The Robben Island prisoners settled down to the mindless timetable of imprisonment, filling hours with manual labour which mercifully distracted them from dwelling on their plight and aching for the social contact they had lost. At night their bodies slumped in sleep through sheer exhaustion. The work routine repeated itself in the endless rising and setting of the sun, in the waxing and waning of the moon.
The waiting for letters and visits, the joy of expectations fulfilled, the despondency following disappointment, the letter counting, letter - and visit-treasuring, are expressed in the following extracts from Nelson's letters to the family.
I have been fairly successful in putting on a mask behind which I have pined for the family, alone, never rushing for the post when it comes until somebody calls out my name. I also never linger after visits although sometimes the urge to do so becomes quite terrible. I am struggling to suppress my emotions as I write this letter.
I have received only one letter since you were detained, that one dated 22 August. I do not know anything about family affairs, such as payment of rent, telephone bills, care of children and their expenses, whether you will get a job when released. As long as I don't hear from you, I will remain worried and dry like a desert.

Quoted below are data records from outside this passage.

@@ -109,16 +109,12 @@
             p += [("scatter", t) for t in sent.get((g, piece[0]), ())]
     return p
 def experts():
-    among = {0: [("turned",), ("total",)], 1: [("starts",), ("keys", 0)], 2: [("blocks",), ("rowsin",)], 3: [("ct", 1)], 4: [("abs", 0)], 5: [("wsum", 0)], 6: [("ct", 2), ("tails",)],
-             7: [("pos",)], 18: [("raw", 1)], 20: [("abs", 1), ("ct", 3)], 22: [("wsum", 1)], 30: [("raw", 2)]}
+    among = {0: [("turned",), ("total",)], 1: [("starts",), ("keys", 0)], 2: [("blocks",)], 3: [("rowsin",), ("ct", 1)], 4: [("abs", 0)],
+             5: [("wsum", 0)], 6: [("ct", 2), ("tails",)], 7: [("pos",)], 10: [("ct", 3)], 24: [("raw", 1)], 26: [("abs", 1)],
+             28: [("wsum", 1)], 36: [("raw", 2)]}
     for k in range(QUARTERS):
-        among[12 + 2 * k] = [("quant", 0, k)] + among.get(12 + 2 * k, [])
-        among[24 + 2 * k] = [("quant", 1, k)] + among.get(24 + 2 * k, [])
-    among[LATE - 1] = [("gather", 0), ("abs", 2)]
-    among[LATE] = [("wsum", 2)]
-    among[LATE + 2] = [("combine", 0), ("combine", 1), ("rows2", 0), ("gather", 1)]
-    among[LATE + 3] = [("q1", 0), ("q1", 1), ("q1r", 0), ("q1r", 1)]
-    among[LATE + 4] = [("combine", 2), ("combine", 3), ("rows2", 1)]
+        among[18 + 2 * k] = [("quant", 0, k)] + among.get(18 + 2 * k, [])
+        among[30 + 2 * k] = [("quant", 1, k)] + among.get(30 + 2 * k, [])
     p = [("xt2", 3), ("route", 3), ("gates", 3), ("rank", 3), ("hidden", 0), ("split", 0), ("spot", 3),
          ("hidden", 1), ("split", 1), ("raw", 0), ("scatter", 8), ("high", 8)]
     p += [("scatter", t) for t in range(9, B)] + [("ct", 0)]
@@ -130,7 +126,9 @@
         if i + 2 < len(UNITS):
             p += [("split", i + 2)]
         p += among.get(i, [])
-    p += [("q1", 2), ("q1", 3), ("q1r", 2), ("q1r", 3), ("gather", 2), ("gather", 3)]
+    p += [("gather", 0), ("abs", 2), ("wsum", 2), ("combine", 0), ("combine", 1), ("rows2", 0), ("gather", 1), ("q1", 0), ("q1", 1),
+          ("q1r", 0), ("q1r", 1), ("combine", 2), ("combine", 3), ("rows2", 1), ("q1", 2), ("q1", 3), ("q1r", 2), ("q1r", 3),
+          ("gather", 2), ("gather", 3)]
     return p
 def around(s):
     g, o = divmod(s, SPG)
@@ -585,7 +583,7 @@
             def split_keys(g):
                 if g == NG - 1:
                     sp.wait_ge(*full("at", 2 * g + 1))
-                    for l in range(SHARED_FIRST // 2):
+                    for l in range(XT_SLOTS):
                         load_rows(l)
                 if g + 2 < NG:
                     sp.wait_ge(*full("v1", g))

I recall the Karoo I crossed on several occasions. I saw the desert again in Botswana on my way to and from Africa - endless pits of sand and not a drop of water. I have not had a letter from you. I feel dry like a desert.
Letters from you and the family are like the arrival of summer rains and spring that liven my life and make it enjoyable.
Whenever I write you, I feel that inside physical warmth, that makes me forget all my problems. I become full of love.
26 October 1976
I feel sad that I write letters to you and you never receive them.
26 May 1978
You witch! You've numerous ways of keeping me hitched to you. But this is a new one. I've not heard from you for more than a month now. Your last letter to me being that of 17/8 which came on 30/8. Maybe that you've written as you've done in the past but that we're having the usual bottlenecks which occur in our correspondence the moment you're hardpressed.
1 October 1975
You left me in high hopes when you visited me in January and promised that Zeni would visit me and it would be your turn in March. But then I knew you could not afford the visit since you had just been released from prison. Yet my heart longs for you.
27 March 1977
Last year I collected a harvest of fifteen visits and forty-three letters. Of these, fifteen came from you. There were seven birthday cards and the card from Helen Joseph was in the form of a letter. I had five more visits than in '77 but although the letters were more than in the previous year I have not reached the record number of fifty that I got in '75. These wonderful visits and lovely letters make the atmosphere around me relatively pleasant and the outlook bright.
21 January 1979
During this year you were here six times and I got nine letters from you, each one bringing more love and good wishes. Apart from the several telegrams you sent. I also received from you, birthday and Xmas cards. All these help to iron out the wrinkles of advancing age, make old limbs flexible and the blood to flow smoothly.
27 January 1980
Last year I got fifteen visits which I enjoyed very much. This year I did not think I would have as much as ten since on request from the SAP [South African Police] you did not turn up in February and March and since Zindzi could not come on 5/4 due to illness. With you and Zindzi coming down this month I expect to have a total of fourteen, which is as much as that of last year. I have received no letter for December except four Xmas cards. December is always my worst month in this regard. In 1977 I got only two and in 1978, three, quite a poor harvest in comparison to what I normally get. Nevertheless for the year I received no less than sixty-seven, sixteen from you, all of which have been most en j oyable. I am quite happy and always try to hide my joy. Not all of us are as fortunate. But I'd like you to know that you have spoilt me very much and a spoilt baby is always difficult to control.
3 February 1980
Your disappointment with my brief letters is quite reasonable because it coincides with my own feelings when I get a stingy note, or nothing at all, from those I much love.
4 September 1977
By the way, do you know how many letters I got from you this year? Believe it or not, a whole twelve, as against only thirteen I received during the period 1967-78. That is a fine harvest for 1979 already. I hope you will keep it up.
2 September 1979
I should like to mention that I am surprised that you attach no significance whatsoever to such important things as birthdays and Christmas cards. Not only have you never sent me one, you have never even had the simple courtesy of thanking me for the numerous birthday and Christmas messages I have sent you during the past eight to ten years. Every year I get beautiful greetings from many well-wishers, messages which I value. But I always feel that there is something missing, a message from you and Makgatho. Nevertheless, your letter has made up for all that. It has brought springtime into my heart and I feel really proud of you. Looking forward to seeing you in January. Tons and tons of love and a million kisses. Affectionately, Tata.
31 December 1978
I think of Mum and all the children, of the pride and joy you all give me. Among us is Nobutho, the beautiful Mantu, whose love and loyalty, visits, letters, birthday and Xmas cards are essential parts of the efforts of the family to help me endure many of the challenges of the last two decades.